Something of the question of the individual vs group. Sublimating self-interests to that of the group is problematic – it is again “the (un)common man” that is of interest. In a sense, it is Dean who can manage, not the sisters who are virtually unable to sublimate their own desires. Compare Vogel and Clodagh. There is an idea that Matter of Life and Death attacks a “heavenly bureaucracy” from which Peter is trying to flee. Powell by now had an “apolitical stance” and was hoping that writers would find more ways to tell the story than to look at social issues like wars and unions.

Form and Content aguments

There is a theoretical question about separating form from content. One of the arguments about Powell/Pressburger films is that the form (the technical part of the film making) is what we are really looking at – not so much the content which is often seen as somewhat weaker. In a sense this is an argument about reflexivity and whether all films which do technologically tricky things are really about film making. The question here is whether or not the audience is aware of the tricks or believes the image to be true. This is again parallels an old battle between formalists and realists.(whether the structure should call attention to itself or not). THERE NEEDS TO BE SOME DISCUSSION ABOUT THIS AND ALSO EXPRESSIONISM

Again a feeling of reflexivity

Sexualty

Questions of Indian sexualty

What went on between Kanchi and Dean? Young general runs away with Kanchi) Sexual images on palace are taken down and replaced by Christian images, but murals remain.
Angu Ayah dances around the pool like the old days
Eroticism and Female Hysteria
Sister Ruth goes mad (sexuality repressed erupts)
Angu Ayah: Lost work of sex and pleasure
Sister Clodagh: Close to madness much like Ruth but still under control
Relationship between documentary films and narrative films.
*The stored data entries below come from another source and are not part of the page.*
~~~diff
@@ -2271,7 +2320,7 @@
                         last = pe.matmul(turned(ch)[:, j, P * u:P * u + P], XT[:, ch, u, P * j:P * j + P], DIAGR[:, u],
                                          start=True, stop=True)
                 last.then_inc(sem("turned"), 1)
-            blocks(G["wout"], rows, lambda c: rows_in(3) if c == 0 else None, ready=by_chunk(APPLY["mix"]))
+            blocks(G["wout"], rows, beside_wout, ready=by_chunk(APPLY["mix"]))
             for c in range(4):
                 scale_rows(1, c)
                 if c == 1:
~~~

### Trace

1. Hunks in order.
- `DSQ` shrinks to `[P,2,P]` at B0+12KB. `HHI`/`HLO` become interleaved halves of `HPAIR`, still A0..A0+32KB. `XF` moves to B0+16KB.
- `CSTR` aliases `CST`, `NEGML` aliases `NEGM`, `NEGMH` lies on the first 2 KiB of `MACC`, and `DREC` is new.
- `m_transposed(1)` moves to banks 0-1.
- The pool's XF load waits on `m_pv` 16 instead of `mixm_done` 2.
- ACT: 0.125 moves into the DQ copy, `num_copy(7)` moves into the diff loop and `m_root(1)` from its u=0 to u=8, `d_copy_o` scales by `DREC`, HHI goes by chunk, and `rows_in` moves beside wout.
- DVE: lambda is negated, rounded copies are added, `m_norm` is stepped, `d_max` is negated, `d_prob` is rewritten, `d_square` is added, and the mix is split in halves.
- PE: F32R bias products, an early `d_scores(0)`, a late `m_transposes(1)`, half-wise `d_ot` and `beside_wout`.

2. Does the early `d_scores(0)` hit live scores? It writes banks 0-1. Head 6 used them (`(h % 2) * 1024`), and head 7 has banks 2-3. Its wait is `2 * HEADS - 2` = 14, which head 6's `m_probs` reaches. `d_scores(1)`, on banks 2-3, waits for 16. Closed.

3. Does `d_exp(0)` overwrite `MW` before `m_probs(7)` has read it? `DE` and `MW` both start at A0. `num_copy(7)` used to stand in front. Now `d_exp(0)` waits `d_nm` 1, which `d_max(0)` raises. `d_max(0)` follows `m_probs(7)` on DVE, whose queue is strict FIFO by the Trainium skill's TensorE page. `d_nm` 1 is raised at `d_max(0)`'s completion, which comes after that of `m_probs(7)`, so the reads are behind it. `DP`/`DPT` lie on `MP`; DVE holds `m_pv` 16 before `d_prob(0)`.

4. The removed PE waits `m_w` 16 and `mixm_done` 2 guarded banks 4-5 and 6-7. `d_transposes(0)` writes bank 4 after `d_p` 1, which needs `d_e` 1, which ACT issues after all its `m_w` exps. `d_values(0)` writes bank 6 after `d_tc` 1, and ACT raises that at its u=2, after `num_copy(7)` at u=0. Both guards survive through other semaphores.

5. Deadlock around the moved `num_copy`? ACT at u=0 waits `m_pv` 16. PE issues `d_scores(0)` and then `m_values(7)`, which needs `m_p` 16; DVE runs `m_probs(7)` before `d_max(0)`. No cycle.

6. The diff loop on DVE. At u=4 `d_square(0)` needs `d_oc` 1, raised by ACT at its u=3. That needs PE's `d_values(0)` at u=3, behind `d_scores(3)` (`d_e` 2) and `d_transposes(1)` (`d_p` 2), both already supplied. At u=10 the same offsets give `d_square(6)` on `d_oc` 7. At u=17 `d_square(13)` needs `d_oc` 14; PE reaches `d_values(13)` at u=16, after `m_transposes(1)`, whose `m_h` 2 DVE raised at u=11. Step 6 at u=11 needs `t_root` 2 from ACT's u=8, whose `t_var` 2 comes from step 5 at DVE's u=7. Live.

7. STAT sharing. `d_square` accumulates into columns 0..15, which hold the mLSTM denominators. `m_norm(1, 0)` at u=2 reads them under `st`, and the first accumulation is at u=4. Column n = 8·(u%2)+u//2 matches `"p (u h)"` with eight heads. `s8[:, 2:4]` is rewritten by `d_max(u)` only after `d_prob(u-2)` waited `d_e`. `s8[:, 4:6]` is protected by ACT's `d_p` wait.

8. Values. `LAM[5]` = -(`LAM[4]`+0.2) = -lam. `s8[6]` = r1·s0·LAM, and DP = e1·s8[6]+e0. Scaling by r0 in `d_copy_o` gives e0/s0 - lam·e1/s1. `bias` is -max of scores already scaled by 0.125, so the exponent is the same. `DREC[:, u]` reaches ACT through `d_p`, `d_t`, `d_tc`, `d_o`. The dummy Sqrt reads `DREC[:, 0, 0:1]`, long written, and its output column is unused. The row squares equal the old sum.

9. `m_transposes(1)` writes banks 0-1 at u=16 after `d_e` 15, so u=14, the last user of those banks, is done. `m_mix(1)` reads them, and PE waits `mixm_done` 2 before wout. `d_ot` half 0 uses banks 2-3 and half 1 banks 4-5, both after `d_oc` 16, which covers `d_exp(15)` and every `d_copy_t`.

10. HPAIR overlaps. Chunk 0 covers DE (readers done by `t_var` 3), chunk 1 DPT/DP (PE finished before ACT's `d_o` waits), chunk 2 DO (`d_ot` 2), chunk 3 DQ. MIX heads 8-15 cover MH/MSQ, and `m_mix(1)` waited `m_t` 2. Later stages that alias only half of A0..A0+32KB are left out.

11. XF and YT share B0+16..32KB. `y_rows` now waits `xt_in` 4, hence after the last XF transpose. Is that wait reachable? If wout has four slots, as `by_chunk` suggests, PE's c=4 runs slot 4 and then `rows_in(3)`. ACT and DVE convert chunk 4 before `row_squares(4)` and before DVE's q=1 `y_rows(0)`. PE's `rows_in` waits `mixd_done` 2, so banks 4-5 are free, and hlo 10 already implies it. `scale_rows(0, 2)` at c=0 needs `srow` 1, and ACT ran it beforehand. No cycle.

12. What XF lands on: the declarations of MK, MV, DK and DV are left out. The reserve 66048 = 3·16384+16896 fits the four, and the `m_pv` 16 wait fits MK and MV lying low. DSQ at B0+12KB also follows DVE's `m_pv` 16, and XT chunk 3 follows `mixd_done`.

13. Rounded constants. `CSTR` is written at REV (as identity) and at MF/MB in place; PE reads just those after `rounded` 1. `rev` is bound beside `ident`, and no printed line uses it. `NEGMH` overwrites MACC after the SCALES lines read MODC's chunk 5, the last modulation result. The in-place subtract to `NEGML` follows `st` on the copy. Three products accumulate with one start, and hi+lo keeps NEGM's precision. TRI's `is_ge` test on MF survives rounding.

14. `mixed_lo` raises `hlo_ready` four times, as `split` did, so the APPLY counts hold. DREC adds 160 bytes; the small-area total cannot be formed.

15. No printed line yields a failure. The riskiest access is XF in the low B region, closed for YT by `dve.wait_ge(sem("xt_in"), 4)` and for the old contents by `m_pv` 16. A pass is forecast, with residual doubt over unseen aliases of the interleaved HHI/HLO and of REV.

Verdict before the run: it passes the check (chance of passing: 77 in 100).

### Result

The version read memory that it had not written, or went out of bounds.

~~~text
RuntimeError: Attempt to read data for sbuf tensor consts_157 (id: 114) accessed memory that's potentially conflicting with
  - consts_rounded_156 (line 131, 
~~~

British documentary films seen as “true British Style” There was s dislike on the part of some critics about the departure from this style by the Archers although still some slight playing with it.

The impact of “Place” on characters (I Know Where I’m Going and to some degree A Canterbury Tale. Strongly in Edge of the World)

Altitude a problem; cleanliness of air; Cleanliness of water

Mysticism/Science/Rationalism

The initial outbreak of spots on skin indicative of the start of inner turmoil

Angu Ayah lives in past “good old days” and the “ghosts of the past talk to her

Symbols:

Phallic bell ringer/pencil in discussion between Clodagh and Ruth about Dean

Nature

The West, like the rich man of Kiloran cannot control nature, but often tries to. You can’t have everything you want. The wind, the mountains, the holy man all are disruptive influences on the lives of the nuns. Sister Philippa falls early – looking off when she should be praying. Clodagh’s memory’s of romance and break up return indicating her involvement with the Sisters is not one of attachment but one of escape from the world.

How Might One Relate this Story to More Current Analytical Approaches? Questions of gender relating to women after WWII and a non-return to the old days Questions of “patriarchy” (talk of guns and wars in lessons) Dean able to stay (bit not the monks). Dean’s voice before we see him is a kind of authority about the place.